Pertemuan masyarakat penambang dari Desa Oyom dengan Ir.Susanto Wibowo Plt.Kepala Dinas Kehutanan Provinsi Sulteng, pada Kamis 26 Februari 2026.F-Ist.
SULTENGMEMBANGUN.id, PALU, – Komunitas masyarakat penambang galian B jenis tembaga dari Desa Oyom, Kecamatan Lampasiao, Kabupaten Toli-Toli, ramai-ramai mendatangi sejumlah kantor pemerintah provinsi di Palu. Kunjungan yang didampingi koordinator Ahmad Sumarlin ini bertujuan untuk menuntut janji Gubernur Sulawesi Tengah, H. Anwar Hafid terkait pengesahan berkas perizinan pengelolaan tambang di wilayah mereka.

Perwakilan masyarakat, Fithein (72) dari Koperasi Ogotaring 1, menyampaikan bahwa masyarakat telah membentuk 22 koperasi dengan berkas lengkap dan bahkan telah mendapatkan rekomendasi Rencana Tata Ruang Wilayah (RTRW) dari DPRD. Namun, selama 4 tahun lamanya mereka menunggu, hingga kini belum ada kejelasan terkait pengesahan izin dari gubernur.

“Kami tidak bisa mengelola tanpa izin pertambangan dari Kementerian ESDM yang diusulkan oleh Dinas Kehutanan kemudian ditindaklanjuti oleh DPMPTSP Sulteng atas rekomendasi gubernur,” ujar Fithein.
Lokasi pertambangan rakyat seluas sekitar 99 hektar kemudian diciutkan lagi menjadi 93 hektar setelah WPR di keluarkan dari PIPPIB. Inilah yang akan dikelola oleh 22 koperasi tersebut yang awalnya ini merupakan hutan dengan jalan umum, namun sebagian kini ditetapkan sebagai kawasan hutan lindung.
Selama kunjungan yang dilakukan pada Kamis (26/02/2026), mereka telah bertemu dengan Ir.Susanto Wibowo selaku Plt. Kadis Kehutanan Provinsi dan Kepala DPMPTSP Sulteng, meskipun tidak dapat bertemu dengan Kepala Dinas ESDM yang sedang keluar daerah.

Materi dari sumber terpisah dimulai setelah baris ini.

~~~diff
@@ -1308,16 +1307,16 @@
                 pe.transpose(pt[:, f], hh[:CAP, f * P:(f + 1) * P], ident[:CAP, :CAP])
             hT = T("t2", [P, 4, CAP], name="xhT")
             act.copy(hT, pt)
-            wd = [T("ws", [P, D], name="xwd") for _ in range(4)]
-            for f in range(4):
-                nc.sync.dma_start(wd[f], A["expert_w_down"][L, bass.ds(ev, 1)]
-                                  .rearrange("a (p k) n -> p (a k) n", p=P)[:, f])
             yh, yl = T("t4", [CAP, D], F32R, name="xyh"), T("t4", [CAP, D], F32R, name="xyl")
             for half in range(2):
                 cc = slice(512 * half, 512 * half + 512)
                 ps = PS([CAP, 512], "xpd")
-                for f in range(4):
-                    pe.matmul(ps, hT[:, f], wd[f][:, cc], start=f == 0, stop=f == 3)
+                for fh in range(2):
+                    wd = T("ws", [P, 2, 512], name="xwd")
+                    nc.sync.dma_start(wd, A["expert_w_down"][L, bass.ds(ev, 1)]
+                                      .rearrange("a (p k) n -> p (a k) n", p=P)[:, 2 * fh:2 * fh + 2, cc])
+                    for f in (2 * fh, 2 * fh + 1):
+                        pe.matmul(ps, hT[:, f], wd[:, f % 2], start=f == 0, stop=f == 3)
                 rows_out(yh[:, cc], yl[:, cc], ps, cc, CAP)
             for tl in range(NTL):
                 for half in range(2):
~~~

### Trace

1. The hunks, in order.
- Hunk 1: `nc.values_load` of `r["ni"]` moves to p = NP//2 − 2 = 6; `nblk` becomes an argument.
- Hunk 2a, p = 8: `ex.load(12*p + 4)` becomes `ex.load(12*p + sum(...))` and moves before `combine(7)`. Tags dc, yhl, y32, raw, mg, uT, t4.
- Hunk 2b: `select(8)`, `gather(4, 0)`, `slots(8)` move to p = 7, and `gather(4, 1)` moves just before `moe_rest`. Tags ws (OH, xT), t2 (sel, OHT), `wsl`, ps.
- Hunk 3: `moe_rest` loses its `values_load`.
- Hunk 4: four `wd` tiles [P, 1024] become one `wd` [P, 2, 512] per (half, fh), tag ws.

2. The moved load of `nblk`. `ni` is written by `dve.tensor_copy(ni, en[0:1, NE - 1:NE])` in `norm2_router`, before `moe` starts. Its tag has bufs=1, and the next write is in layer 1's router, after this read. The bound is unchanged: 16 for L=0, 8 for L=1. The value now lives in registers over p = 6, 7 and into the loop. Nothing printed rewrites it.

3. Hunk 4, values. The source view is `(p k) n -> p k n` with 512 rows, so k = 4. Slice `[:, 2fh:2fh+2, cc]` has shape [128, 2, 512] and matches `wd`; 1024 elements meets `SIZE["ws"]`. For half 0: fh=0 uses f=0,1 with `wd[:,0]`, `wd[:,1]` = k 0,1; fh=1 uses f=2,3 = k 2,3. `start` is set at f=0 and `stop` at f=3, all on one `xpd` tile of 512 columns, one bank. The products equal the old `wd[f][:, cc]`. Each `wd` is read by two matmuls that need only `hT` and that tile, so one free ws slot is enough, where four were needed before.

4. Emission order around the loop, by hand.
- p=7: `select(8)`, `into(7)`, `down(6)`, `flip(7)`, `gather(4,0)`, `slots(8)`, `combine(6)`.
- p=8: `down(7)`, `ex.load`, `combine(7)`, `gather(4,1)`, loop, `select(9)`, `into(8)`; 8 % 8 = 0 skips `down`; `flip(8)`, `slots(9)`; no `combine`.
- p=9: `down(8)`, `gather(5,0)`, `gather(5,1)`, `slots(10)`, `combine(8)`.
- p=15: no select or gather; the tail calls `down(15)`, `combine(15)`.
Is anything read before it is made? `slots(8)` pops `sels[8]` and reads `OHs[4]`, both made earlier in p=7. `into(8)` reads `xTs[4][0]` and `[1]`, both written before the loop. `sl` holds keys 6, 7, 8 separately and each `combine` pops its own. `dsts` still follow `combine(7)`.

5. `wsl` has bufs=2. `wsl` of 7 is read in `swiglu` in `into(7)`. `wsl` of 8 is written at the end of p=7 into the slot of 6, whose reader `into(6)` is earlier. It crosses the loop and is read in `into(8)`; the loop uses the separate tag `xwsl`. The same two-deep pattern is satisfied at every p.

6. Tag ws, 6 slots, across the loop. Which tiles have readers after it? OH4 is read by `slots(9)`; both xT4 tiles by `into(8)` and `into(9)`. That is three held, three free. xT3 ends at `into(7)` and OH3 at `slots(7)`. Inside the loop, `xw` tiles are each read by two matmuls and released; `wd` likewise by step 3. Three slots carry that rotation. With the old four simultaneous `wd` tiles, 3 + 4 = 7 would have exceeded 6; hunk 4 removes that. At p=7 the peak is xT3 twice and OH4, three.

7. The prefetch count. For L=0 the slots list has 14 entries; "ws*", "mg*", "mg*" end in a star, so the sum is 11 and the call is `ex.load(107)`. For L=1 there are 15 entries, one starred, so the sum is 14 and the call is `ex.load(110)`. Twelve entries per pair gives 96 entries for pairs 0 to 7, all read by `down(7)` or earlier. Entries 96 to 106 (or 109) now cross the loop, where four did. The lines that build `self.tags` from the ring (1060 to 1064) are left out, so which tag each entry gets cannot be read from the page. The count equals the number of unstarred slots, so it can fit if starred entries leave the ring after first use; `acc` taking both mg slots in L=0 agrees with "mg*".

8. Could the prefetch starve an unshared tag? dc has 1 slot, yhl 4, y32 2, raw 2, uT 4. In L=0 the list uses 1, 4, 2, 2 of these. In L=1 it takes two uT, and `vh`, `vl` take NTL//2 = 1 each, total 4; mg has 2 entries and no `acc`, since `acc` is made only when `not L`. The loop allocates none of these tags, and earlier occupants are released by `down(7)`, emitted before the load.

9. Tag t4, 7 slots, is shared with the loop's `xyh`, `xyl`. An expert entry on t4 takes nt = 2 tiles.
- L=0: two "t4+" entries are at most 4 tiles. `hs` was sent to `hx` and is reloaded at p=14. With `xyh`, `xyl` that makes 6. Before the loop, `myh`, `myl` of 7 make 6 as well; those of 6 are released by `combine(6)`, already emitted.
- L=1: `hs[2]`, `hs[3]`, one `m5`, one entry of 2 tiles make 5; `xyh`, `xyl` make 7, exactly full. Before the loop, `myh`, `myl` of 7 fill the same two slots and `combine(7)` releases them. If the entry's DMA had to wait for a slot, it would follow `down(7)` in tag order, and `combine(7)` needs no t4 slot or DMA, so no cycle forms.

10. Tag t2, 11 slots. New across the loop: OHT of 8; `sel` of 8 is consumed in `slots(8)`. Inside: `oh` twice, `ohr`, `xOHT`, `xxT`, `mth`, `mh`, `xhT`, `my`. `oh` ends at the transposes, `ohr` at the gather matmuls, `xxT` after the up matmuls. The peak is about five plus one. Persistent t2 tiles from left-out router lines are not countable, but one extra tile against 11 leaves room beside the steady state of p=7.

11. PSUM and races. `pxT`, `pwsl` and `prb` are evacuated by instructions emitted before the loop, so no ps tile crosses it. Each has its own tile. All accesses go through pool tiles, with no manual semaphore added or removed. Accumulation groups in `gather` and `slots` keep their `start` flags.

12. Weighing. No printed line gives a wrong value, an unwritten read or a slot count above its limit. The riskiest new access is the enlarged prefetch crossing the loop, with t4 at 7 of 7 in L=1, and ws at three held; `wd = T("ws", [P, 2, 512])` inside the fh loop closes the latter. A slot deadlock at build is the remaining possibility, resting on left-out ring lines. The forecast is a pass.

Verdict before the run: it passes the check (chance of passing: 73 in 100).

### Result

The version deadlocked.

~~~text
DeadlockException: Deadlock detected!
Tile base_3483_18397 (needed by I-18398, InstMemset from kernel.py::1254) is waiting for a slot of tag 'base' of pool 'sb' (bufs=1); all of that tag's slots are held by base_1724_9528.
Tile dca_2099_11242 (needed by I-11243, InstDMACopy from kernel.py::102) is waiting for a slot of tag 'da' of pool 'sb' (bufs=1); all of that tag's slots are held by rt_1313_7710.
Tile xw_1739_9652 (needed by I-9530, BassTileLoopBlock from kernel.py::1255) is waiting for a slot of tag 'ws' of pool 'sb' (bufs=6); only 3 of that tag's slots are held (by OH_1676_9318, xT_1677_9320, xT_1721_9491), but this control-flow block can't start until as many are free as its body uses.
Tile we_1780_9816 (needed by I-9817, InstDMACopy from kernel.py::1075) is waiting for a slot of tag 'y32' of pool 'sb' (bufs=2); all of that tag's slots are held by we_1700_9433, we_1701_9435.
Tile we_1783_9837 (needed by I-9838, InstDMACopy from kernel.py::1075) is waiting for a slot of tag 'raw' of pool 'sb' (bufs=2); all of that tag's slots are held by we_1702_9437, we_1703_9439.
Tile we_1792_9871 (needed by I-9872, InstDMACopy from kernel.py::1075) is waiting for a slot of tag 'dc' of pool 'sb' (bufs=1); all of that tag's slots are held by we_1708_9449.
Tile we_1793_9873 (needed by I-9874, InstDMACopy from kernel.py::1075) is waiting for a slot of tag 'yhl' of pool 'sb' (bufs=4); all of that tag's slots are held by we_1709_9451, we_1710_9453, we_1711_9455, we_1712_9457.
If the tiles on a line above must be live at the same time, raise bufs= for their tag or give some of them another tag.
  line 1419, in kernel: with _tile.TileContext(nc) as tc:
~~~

Kadis Kehutanan: Siap Bantu Sesuai Aturan
Plt. Kadis Kehutanan Provinsi, Ir. Susanto Wibowo, S.Hut., M.Si., IPU, menyatakan bahwa pihaknya siap membantu masyarakat selama sesuai dengan peraturan perundang-undangan. Jika kegiatan masuk wilayah hutan lindung, proses tetap dapat dilakukan dengan menerapkan mekanisme yang sesuai.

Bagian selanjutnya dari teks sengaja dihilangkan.